- Born: 22 October 1932 Mangrauni village, Madhubani district
- Died: 12 January 2026 (aged 93) Kalyani Niwas

Regnal name
- Maharani Kamasundari Devi
- Royal House: Raj Darbhanga
- Father: Pandit Hansmani Jha
- Religion: Hinduism
- Occupation: Queen

= Kamasundari Devi =

Last queen of Darbhanga Raj in Mithila

Kamasundari Devi (Maithili: कामसुंदरी देवी) was the last queen of the Raj Darbhanga in Mithila. She was the third queen of the last ruler King Kameshwar Singh of the Khandwala Dynasty in Mithila.

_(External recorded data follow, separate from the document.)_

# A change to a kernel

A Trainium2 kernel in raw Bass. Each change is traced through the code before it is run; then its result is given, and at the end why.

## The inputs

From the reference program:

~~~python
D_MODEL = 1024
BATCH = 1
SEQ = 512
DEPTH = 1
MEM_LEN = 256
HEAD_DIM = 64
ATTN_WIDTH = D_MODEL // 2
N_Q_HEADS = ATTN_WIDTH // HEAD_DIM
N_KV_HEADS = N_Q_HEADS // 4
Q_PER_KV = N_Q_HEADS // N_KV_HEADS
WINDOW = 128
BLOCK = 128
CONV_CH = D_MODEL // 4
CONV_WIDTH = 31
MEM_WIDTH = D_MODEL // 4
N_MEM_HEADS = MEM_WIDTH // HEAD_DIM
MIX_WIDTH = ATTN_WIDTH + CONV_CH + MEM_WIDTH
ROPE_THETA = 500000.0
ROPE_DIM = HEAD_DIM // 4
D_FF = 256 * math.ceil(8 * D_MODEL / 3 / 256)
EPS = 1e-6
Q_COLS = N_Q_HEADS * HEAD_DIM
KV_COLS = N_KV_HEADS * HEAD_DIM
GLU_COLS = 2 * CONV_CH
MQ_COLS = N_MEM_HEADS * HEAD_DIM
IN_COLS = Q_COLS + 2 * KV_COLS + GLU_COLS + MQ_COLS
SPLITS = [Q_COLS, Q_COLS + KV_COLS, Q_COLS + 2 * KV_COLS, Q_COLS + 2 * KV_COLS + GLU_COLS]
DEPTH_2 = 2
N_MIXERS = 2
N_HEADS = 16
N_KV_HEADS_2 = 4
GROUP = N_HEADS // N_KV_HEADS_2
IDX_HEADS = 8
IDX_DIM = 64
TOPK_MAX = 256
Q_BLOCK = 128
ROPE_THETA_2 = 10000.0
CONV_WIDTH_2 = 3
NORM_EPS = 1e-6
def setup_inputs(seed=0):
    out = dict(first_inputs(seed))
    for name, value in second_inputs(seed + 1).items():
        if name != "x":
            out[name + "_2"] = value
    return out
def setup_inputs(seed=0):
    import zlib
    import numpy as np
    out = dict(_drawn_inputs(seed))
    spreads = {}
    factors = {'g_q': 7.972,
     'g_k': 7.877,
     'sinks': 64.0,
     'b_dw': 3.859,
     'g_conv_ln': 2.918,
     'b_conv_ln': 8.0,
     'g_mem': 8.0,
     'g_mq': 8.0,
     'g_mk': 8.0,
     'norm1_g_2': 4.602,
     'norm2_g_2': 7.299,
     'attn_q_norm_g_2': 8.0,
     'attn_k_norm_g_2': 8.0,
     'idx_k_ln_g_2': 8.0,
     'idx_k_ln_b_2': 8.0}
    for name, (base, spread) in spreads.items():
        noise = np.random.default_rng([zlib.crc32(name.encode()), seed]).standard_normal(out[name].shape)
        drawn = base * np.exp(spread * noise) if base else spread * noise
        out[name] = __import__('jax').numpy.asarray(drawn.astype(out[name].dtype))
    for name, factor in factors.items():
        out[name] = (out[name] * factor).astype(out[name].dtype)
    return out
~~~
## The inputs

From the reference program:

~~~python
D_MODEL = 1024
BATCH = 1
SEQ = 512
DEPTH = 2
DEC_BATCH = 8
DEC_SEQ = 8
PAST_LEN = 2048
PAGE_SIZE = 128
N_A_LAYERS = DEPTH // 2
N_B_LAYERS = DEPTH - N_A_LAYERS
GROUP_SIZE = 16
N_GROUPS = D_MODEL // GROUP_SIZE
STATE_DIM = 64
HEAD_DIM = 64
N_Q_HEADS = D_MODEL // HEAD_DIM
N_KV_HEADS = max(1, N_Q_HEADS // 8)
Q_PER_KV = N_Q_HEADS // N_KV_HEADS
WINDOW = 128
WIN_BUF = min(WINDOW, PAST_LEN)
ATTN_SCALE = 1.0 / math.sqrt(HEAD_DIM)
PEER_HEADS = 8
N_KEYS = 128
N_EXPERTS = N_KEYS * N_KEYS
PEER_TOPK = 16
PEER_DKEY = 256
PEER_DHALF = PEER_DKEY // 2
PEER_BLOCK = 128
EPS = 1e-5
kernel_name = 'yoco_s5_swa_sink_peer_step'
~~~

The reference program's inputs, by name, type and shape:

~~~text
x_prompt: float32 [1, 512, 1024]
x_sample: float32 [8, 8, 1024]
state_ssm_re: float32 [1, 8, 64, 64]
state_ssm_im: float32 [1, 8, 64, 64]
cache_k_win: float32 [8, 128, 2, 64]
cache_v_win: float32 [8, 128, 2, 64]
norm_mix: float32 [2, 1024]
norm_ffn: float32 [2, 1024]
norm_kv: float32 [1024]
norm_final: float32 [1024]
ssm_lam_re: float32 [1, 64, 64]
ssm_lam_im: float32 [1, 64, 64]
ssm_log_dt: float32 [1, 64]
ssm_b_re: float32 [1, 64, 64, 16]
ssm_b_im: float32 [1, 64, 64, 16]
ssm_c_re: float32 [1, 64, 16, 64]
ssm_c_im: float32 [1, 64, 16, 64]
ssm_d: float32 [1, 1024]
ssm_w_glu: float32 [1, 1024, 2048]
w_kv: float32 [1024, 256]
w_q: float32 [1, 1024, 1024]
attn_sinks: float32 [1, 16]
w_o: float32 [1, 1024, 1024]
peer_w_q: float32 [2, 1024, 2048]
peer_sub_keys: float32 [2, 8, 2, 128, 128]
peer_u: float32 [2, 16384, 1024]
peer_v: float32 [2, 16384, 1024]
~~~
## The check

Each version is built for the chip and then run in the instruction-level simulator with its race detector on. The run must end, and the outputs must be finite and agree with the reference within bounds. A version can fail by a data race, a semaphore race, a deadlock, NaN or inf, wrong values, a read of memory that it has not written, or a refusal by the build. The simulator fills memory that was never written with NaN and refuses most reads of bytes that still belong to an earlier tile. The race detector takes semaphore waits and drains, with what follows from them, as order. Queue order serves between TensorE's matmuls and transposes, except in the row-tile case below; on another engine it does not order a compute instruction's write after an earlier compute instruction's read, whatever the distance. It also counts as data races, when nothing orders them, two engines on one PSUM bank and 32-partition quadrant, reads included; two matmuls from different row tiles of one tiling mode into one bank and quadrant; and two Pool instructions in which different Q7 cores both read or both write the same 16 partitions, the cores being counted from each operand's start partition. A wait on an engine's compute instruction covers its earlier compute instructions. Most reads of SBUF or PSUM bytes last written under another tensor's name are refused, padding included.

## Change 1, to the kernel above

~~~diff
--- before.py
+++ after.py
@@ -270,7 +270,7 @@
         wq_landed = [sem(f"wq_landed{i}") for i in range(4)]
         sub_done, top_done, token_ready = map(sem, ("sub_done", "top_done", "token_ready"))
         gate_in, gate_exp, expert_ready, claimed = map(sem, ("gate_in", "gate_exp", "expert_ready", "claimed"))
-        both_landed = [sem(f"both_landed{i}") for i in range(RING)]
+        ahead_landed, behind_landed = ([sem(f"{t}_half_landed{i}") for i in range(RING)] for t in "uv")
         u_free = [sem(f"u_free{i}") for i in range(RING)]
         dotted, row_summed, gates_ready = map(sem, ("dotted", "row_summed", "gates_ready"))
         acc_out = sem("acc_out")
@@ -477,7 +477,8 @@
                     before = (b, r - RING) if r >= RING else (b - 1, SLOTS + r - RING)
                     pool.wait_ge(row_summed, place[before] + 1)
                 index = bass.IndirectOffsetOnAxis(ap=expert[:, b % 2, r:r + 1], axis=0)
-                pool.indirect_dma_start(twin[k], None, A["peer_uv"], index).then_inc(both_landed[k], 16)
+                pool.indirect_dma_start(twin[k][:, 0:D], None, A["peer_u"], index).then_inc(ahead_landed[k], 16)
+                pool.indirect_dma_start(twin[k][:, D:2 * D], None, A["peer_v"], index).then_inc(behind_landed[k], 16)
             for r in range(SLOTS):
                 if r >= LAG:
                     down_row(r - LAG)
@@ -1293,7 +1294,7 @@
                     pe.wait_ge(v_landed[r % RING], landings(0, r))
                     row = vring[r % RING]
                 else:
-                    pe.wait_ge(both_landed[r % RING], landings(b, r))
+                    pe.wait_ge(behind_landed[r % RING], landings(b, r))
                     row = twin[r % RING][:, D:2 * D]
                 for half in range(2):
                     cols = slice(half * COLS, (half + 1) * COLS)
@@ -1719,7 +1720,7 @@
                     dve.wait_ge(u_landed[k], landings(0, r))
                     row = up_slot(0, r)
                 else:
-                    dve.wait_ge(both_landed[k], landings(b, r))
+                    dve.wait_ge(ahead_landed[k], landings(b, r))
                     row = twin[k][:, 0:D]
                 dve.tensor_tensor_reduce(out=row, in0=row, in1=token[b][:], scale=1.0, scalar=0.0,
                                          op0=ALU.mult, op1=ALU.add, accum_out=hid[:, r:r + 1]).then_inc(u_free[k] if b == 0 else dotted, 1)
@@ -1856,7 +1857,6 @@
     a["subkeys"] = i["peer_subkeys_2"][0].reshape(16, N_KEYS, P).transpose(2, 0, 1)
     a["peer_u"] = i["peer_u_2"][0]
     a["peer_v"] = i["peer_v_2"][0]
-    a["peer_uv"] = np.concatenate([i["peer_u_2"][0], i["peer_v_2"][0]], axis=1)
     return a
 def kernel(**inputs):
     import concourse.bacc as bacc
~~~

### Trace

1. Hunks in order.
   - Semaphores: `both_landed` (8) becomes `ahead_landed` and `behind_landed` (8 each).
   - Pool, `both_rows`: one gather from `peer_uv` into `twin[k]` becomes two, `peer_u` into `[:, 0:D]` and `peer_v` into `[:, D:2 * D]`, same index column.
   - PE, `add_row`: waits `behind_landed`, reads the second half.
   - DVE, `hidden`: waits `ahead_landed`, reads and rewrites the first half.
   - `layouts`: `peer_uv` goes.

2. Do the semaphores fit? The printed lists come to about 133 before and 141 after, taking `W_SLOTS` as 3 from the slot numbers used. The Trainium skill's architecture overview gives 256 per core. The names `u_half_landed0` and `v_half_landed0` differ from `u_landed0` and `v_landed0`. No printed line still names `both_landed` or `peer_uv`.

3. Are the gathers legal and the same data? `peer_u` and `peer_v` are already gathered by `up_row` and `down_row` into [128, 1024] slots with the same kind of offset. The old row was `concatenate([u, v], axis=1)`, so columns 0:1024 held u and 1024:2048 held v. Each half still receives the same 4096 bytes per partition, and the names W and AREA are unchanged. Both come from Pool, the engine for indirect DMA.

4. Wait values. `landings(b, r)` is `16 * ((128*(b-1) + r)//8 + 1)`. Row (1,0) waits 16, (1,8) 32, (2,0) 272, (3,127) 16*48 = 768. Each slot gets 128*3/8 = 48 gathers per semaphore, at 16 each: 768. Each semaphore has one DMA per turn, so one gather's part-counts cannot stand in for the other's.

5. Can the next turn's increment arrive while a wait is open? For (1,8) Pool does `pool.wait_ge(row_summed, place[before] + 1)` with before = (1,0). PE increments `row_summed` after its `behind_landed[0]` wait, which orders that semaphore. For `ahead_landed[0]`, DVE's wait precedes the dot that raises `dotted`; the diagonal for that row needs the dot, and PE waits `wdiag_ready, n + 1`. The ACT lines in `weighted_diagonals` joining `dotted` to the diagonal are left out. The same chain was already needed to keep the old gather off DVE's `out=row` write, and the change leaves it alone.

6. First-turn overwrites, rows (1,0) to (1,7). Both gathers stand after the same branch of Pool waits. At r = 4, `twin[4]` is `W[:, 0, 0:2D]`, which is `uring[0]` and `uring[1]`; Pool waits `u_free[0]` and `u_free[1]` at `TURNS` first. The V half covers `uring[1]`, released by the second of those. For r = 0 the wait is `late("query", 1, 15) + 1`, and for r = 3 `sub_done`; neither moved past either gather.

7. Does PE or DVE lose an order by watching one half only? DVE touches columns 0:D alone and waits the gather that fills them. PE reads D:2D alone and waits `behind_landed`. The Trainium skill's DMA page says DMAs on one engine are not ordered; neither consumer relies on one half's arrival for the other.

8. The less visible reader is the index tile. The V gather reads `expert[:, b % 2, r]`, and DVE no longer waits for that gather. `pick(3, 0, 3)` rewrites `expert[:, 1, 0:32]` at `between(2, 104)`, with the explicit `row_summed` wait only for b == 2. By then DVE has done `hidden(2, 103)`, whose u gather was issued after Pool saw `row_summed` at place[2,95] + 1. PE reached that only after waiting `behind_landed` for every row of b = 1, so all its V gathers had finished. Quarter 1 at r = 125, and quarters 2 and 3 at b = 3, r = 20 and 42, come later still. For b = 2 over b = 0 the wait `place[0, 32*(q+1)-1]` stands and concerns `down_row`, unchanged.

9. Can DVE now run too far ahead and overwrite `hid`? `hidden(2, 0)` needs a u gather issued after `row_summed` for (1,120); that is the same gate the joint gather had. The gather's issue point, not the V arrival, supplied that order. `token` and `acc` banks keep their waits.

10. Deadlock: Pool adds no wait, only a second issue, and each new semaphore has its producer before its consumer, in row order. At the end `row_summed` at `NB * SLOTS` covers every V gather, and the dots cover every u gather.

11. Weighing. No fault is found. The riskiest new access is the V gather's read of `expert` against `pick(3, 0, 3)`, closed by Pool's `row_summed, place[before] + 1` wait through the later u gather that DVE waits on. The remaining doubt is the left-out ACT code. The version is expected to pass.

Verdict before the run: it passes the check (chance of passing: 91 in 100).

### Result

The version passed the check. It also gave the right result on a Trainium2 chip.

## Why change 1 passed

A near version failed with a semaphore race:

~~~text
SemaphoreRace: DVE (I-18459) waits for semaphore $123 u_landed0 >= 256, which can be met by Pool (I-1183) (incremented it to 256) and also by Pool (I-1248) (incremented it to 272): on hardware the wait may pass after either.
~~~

She is popularly known for her donation of 600 kg gold to the Government of India during the war between India and China in 1962. Her regal name is Maharani Kamasundari Devi.

== Early life ==
Kamasundari was born on 22 October 1932 in a family of Maithil Brahmin in Mithila. She was the fourth daughter of Pandit Hansmani Jha in the Mangrauni village of the Madhubani district.

== Later life ==
In 1940, she was married to Maharaja Kameshwar Singh as his third wife. She was married at the age of 8 years. According to an other source, she was married on 5 May 1943. In 1962, Maharaja Kameshwar Singh died and consequently Maharani Kamasundari Devi became widow.

== Death ==
In September 2025, she slipped in her bathroom and got injured. After suffering a brain hemorrhage and later developing blood clots therefrom. She was admitted to ICU of a private hospital in the city of Darbhanga. But her health condition didn't recover and she died on 12 January 2026 at her residence Kalyani Niwas.